Mutchnick and Kohan also weighed in on the show’s political bent, getting Schwimmer for a guest role, and Karen’s (Megan Mullally) pending singledom.

Is there an overarching theme for the new season?
Kohan: I guess relationships, the comings and goings. Romance.
Mutchnick: We are trying to move [the characters]forward. Like last year was, “OK, we’re back and can still do what we used to do and hope you enjoy it.” This year it’s, “We are all this age and let’s see what comes into our lives at this point.”
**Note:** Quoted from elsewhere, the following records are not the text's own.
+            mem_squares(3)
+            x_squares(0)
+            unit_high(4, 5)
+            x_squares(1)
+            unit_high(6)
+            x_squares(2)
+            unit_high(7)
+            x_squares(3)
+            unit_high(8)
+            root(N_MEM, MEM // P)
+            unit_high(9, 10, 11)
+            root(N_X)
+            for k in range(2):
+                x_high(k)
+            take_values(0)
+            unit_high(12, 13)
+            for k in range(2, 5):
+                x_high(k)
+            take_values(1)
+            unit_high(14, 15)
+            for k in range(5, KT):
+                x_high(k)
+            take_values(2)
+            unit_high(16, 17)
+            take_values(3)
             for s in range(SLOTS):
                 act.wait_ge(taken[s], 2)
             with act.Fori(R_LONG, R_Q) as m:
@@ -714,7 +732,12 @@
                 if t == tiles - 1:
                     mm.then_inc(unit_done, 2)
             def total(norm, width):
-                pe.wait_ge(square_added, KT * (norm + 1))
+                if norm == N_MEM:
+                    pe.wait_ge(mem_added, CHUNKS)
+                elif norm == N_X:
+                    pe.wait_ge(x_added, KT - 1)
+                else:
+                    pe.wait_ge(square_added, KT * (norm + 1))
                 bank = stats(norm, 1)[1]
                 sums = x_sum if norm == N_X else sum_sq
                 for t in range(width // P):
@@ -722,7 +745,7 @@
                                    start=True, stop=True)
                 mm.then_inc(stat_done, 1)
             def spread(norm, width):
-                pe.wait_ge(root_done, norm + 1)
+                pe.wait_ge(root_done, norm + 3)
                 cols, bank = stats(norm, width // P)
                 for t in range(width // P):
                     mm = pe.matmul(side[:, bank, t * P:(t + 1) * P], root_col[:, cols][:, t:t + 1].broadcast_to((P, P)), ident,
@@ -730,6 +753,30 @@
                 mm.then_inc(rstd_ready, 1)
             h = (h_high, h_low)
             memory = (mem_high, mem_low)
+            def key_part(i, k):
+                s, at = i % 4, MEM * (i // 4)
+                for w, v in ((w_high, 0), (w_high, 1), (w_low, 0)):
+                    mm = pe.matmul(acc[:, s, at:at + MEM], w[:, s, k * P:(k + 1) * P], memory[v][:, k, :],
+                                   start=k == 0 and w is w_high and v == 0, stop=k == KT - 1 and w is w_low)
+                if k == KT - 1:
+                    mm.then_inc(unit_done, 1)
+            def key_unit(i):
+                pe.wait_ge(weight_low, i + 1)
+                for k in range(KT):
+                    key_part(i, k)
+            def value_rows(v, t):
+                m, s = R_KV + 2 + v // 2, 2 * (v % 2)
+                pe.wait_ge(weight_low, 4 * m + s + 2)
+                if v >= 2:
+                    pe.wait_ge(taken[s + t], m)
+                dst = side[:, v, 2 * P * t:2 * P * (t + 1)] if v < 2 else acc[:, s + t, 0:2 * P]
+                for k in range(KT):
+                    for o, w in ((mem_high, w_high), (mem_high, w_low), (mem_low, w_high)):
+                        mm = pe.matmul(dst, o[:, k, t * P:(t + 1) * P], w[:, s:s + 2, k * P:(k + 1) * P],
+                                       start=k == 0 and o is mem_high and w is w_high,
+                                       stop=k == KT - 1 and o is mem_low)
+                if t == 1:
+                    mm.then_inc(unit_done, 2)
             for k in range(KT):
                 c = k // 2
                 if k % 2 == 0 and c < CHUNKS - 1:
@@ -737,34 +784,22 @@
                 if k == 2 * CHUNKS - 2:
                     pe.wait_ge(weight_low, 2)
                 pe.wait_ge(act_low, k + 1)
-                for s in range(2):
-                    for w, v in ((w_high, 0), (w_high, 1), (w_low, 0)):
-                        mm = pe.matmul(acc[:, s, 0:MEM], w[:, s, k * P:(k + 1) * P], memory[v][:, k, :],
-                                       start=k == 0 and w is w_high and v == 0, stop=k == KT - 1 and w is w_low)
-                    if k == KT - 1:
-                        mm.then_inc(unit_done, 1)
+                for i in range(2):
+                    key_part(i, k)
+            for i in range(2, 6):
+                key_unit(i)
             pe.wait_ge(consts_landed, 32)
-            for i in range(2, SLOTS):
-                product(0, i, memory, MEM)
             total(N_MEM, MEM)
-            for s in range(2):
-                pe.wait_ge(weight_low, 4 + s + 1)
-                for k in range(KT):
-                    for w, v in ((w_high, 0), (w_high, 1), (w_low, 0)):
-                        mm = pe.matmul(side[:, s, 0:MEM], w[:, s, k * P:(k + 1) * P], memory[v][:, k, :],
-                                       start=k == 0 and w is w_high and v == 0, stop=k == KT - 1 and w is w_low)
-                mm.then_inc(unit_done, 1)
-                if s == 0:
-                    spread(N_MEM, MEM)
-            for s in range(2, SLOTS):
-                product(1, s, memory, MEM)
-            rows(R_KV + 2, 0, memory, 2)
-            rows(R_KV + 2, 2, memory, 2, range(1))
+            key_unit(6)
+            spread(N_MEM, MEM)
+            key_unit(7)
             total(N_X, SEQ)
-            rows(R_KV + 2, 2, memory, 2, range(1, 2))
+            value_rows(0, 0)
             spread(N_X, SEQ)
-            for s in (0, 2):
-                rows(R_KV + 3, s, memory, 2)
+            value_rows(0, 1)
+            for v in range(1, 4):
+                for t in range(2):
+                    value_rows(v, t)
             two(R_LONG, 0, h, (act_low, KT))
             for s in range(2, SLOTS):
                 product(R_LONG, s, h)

Will this season be as filled with Trump jokes?
Kohan: It will be topical, but not really, as far as Trump stuff. Because there’s so much craziness happening on a daily basis, by the time this is released it’s weeks later. The best stuff is already being done on a nightly basis or at least on a weekly basis with Bill Maher, John Oliver, the late shows and “Saturday Night Live.” We can’t match them for topicality.
Mutchnick: We’re just concentrating on the characters and less on what’s happening in the world of politics.

How did you land Schwimmer as Grace’s love interest?
Mutchnick: Dave and I went to high school with him. We created this character that was very much not Ross from “Friends.” He’s this curmudgeon; if you’re going to write a guy like that, you need someone credibly likeable.
Kohan: We also needed somebody who could match the four actors onstage, who are that proficient in this particular medium and this particular craft. They really are so good that you don’t want to bring somebody in who can’t hold their own. Schwimmer was up to the task and we knew he very much wanted to play someone who was not in the same mold as Ross. It seemed like a good fit.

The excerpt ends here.